Coworking, dal boom iniziale all’eccesso di offerta? «Si regge a fatica, speriamo nel fermento culturale»

Il bicchiere è mezzo pieno o mezzo vuoto? Una delle più classiche domande giornalistiche si presta bene all’analisi del fenomeno del coworking, la condivisione di un ambiente lavorativo dove si uniscono singoli professionisti, freelance, creativi, artisti, start up e imprese. Negli ultimi cinque anni gli spazi di coworking a Palermo si sono moltiplicati: su Google ufficialmente ne compaiono 12, e anche il Comune ha provato ad aprirne uno pubblico, seppur tra mille criticità. L’offerta di luoghi sembrerebbe indicare che in città esista un’altrettanta forte domanda da parte del cosiddetto lavoro intellettuale e soprattutto under 40, il target privilegiato del coworking. Ma è davvero così? Secondo il rapporto della fondazione Migrantes sono 2.522 le persone che nell’ultimo anno hanno abbandonato Palermo e la sua provincia. E si tratta soprattutto di uomini e donne di età compresa tra i 24 e i 35 anni.


Per capire i motivi del contraddittorio boom dei coworking Meridionews è andata a verificare direttamente di persona. Col tempo ciascuno spazio si è ritagliato una propria specificità. Inoltre il concetto del fare rete e dello scambio di competenze sembrano attecchire difficilmente in una città individualista come Palermo. Solo di coworking non si campa, insomma, tanto che tutti provano formule miste per sostenersi. E con le paghe da fame che ci sono nel settore intellettuale, diventa difficile permettersi pure una postazione. Allo stesso tempo la città registra un innegabile fermento: sempre più turisti la scelgono come meta delle proprie vacanze, mentre le iniziative culturali e sociali si susseguono senza sosta con un crescente successo e attirano sempre più persone – Manifesta, Le Vie dei Tesori, il percorso arabo normanno, la Capitale dei Giovani e della Cultura stanno lì a testimoniarlo. Creativi e stranieri, insomma, puntano su Palermo. Ecco perchè diventa interessante ascoltare le voci di chi punta a creare nuove forme di collaborazione, di profitto e di spazi che, oltre che meramente lavorativi, sono spesso anche sociali.

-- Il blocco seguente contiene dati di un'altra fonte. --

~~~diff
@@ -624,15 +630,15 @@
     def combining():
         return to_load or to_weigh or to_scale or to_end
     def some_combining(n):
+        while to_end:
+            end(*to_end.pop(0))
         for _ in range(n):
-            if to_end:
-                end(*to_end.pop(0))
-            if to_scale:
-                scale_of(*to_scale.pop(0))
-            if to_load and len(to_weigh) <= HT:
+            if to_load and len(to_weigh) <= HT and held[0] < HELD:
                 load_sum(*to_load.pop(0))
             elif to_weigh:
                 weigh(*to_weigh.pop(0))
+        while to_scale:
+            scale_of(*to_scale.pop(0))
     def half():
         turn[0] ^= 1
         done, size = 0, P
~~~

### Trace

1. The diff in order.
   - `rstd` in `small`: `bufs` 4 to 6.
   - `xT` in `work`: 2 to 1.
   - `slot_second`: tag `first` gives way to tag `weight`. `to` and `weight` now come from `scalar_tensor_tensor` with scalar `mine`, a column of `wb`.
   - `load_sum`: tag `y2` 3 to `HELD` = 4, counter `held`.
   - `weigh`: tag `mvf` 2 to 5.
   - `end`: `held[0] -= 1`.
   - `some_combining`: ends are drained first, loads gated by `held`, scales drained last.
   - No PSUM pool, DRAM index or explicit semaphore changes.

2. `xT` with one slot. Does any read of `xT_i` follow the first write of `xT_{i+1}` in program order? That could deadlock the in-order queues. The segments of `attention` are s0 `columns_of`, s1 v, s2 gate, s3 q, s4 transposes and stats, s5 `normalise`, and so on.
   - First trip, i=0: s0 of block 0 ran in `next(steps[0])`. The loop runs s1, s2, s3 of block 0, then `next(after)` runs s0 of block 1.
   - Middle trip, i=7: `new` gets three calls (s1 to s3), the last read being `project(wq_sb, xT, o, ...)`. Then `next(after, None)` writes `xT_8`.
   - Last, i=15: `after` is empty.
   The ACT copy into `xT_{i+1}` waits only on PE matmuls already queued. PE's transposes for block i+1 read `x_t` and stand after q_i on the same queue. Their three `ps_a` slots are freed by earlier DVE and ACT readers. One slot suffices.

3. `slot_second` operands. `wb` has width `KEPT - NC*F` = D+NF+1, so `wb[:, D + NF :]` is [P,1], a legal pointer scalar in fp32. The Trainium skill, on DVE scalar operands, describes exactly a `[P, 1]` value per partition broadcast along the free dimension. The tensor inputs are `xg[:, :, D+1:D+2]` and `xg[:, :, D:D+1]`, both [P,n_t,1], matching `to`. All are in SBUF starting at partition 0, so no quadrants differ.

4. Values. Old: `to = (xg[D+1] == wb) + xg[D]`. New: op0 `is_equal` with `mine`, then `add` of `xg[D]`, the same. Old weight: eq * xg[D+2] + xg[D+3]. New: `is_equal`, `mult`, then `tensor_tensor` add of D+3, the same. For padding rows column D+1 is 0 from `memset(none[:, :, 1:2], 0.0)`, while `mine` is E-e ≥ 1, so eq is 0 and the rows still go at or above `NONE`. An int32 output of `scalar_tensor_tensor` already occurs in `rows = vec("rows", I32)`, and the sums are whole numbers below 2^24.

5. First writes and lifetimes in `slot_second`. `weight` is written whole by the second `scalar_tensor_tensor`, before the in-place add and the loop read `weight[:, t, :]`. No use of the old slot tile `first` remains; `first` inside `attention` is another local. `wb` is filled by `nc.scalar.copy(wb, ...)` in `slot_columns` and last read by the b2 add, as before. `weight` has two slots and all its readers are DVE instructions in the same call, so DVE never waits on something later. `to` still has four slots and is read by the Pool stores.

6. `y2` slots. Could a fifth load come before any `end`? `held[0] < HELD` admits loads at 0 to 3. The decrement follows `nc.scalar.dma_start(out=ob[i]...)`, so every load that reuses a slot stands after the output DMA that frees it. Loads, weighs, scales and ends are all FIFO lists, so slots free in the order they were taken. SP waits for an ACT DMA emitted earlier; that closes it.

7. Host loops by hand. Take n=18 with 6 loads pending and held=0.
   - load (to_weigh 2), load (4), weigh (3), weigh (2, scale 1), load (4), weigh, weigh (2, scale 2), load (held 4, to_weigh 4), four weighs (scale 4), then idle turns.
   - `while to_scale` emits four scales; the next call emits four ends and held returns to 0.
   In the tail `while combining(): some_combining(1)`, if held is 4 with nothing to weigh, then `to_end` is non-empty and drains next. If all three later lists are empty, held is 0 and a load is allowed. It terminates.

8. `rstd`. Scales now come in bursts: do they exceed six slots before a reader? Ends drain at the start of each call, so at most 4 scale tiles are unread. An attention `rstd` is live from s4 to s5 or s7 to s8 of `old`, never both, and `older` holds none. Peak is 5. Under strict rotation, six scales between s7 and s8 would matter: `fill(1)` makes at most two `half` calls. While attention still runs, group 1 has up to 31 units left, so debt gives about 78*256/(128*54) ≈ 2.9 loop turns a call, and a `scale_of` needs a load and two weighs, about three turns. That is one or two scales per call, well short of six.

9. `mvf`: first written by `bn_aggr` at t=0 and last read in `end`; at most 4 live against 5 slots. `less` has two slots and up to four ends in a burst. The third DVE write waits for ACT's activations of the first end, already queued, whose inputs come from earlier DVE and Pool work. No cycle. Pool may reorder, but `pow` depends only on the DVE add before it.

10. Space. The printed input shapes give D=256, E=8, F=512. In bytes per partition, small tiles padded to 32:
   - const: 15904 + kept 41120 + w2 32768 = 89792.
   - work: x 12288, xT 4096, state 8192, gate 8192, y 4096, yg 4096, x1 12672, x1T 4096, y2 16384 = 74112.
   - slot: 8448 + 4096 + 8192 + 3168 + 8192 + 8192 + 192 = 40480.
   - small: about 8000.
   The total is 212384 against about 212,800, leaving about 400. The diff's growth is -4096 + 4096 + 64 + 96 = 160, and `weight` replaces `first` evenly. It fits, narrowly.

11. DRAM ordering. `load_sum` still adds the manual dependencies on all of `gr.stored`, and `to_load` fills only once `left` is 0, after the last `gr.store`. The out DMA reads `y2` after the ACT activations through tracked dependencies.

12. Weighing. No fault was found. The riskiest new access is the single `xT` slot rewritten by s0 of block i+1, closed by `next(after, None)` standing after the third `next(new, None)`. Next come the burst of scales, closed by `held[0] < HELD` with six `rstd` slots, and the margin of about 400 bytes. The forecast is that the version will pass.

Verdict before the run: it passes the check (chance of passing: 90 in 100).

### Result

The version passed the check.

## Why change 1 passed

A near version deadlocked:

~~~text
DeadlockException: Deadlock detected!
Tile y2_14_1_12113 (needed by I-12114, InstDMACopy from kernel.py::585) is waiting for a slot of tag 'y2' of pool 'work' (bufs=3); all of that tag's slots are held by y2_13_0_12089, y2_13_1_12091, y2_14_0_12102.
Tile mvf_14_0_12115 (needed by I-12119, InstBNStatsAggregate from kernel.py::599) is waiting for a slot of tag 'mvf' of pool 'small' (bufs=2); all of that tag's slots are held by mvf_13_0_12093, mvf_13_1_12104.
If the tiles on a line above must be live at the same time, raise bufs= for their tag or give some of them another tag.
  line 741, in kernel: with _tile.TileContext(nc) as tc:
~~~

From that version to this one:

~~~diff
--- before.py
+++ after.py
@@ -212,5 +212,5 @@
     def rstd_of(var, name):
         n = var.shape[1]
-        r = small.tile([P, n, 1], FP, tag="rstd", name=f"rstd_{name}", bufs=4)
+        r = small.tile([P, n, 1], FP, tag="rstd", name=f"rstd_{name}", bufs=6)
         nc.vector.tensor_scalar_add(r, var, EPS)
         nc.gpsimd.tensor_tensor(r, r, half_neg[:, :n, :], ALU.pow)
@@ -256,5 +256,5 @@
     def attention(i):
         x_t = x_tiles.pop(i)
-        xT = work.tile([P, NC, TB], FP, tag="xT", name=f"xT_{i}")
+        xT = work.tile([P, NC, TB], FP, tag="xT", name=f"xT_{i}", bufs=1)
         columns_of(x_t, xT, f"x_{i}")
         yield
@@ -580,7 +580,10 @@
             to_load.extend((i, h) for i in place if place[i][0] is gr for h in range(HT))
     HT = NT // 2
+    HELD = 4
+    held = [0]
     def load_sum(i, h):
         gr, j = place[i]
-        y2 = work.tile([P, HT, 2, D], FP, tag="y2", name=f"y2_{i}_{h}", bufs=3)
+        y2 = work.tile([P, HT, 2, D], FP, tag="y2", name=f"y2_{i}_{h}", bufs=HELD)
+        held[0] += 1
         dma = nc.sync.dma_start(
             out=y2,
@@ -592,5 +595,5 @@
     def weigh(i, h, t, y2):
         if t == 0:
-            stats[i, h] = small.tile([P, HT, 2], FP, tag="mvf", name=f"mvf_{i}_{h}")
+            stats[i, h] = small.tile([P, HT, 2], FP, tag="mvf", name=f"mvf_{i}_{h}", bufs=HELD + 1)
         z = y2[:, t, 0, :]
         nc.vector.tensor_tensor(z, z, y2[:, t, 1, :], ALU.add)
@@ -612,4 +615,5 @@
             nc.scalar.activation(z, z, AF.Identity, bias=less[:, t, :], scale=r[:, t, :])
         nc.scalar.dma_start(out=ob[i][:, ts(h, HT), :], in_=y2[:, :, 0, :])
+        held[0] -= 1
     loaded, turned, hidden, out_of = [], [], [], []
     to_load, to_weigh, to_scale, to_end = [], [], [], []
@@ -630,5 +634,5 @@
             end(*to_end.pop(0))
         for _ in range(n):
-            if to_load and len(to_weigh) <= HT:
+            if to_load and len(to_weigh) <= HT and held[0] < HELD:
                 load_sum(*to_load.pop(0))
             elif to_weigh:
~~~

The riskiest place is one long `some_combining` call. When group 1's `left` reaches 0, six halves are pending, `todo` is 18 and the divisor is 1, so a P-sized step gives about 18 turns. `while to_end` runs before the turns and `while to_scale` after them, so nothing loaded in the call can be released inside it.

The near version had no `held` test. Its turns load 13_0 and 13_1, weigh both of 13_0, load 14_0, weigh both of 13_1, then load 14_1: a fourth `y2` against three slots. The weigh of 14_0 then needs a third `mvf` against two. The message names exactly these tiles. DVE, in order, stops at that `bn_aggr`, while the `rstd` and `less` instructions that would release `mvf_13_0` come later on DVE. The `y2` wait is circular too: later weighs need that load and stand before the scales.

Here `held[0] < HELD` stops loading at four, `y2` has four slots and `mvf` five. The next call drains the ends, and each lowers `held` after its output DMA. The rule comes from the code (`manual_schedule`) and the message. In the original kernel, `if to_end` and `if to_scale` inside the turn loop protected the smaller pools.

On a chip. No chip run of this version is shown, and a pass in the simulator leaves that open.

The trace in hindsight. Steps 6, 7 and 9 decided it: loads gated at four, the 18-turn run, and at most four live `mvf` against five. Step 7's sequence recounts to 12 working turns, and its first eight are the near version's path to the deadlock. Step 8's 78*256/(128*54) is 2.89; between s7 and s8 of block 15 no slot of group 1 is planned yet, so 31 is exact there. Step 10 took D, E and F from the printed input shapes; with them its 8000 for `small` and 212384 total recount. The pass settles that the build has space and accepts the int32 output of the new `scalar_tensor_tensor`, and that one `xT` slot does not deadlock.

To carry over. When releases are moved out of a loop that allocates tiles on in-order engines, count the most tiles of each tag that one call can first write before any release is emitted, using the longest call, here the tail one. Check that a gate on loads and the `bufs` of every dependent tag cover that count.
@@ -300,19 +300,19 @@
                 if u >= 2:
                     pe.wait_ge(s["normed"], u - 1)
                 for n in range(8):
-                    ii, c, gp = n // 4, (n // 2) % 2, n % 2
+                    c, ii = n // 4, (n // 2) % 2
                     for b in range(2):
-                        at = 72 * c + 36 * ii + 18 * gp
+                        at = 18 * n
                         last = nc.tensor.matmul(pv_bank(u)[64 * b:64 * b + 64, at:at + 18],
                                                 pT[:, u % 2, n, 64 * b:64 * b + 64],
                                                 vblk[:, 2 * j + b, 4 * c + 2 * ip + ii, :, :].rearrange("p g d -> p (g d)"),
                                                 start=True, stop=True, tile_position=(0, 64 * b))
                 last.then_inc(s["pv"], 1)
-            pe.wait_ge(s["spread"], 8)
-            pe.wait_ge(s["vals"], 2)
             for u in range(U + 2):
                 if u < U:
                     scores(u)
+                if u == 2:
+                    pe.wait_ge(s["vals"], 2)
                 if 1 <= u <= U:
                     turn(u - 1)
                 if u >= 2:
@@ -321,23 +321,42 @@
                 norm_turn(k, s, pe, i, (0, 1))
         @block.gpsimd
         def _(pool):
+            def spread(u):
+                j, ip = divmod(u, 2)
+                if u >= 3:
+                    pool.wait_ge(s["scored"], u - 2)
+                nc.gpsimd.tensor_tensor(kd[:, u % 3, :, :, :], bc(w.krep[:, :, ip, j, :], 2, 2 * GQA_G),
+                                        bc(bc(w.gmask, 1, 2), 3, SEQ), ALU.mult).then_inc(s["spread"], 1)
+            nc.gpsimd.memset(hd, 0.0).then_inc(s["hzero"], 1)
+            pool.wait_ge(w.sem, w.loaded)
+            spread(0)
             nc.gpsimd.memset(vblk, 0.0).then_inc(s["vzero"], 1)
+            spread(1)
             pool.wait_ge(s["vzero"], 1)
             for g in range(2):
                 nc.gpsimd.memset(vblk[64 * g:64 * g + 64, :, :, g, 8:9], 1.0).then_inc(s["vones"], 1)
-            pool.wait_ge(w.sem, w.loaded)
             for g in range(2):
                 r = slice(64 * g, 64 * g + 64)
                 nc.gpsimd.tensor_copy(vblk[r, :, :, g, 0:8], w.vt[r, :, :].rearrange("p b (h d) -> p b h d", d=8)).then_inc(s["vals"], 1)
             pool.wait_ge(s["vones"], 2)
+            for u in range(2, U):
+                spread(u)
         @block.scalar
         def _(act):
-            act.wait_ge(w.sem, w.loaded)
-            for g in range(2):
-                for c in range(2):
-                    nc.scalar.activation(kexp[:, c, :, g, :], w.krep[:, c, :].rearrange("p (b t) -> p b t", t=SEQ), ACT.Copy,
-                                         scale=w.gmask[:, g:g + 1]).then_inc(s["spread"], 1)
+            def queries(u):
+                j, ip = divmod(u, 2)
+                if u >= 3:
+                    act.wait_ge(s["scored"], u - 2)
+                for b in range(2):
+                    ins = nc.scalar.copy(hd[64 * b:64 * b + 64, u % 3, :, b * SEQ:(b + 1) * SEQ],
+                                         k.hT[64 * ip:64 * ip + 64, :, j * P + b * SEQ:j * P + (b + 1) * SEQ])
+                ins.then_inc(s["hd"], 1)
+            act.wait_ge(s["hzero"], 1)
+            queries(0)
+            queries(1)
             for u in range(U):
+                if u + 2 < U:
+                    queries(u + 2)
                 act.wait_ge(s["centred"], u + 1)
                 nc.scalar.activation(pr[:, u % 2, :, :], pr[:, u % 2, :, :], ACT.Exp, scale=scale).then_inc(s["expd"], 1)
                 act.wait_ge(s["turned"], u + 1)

Alessandro Valenziano e Manuele Chiarello gestiscono Quarto Tempo. Mentre Alessandro ha sempre lavorato nel settore culturale, Manuele ha interrotto gli studi di Agraria per portare avanti il progetto. «Oltre che coworking noi siamo anche un centro culturale – dicono – e dopo le 18 diamo spazio ad attività didattiche. Siamo aperti da due anni e fino a poco tempo fa i nostri spazi non erano del tutto occupati, poi abbiamo trovato un taglio nostro e da lì c’è stato un buon fermento. C’è necessità di stare insieme, qui da noi non si affittano spazi ma si condividono modi e idee dell’associazione. Non ci sentiamo in competizione con gli altri ma anzi collaboriamo tra di noi. Il vero concetto di coworking ha bisogno di tempo per consolidarsi superando l’idea di uno spazio tutto per sè a scapito del potenziale di arricchimento che nasce dalla condivisione».

Claudio Arestivo è tra i fondatori di Moltivolti, nato nell’aprile 2014. Volto noto dell’associazionismo locale, è tra i promotori di Mediterraneo Antirazzista e di Ballarò Buskers. «La nostra caratteristica è quella di rivolgerci al terzo settore – afferma -. Qui vengono i gruppi, una scelta che proviene dal nostro background, differenza degli altri che si rivolgono a singoli professionisti. Dopo aver sperimentato negli anni passati un altro cowrking, qui a Ballarò abbiamo stabilito lo spazio profit, cioè il ristorante e il bar che coprono le spese e anche il coworking. Ad oggi il 90 per cento di chi accede al coworking non paga, perchè sappiamo che spesso c’è gente che magari ha belle idee ma coi costi non ci arriva. Selezioniamo gli arrivi in base alle ricadute che loro attività avranno nel quartiere». 

Neu, noi è tra i primi coworking ad aver aperto in città, nel gennaio 2012. A fondarlo Michelangelo Pavia, che da Milano ha scelto di cambiare vita e di venire a vivere in Sicilia. «C’è stato un periodo abbastanza lungo in cui lo spazio non era conosciuto – dice l’architetto, esperto di pianificazione territoriale -. Quest’anno registriamo una netta crescita, man mano che si va avanti c’è una risposta maggiore. Dall’altro lato in tanti sono andati via, dallo spazio e anche da Palermo. Credo che ciò sia dovuto alla mancanza di una risposta reale da parte della città, c’è poca voglia di innovazione nell’ambito lavorativo, così come manca la volontà di fornire una giusta retribuzione e una giusta creatività. Sono in pochi i professionisti che prendono una postazione, che spesso preferiscono lavorare a casa da soli, anche per questo noi ci rivolgiamo soprattutto a partite iva e piccole imprese». 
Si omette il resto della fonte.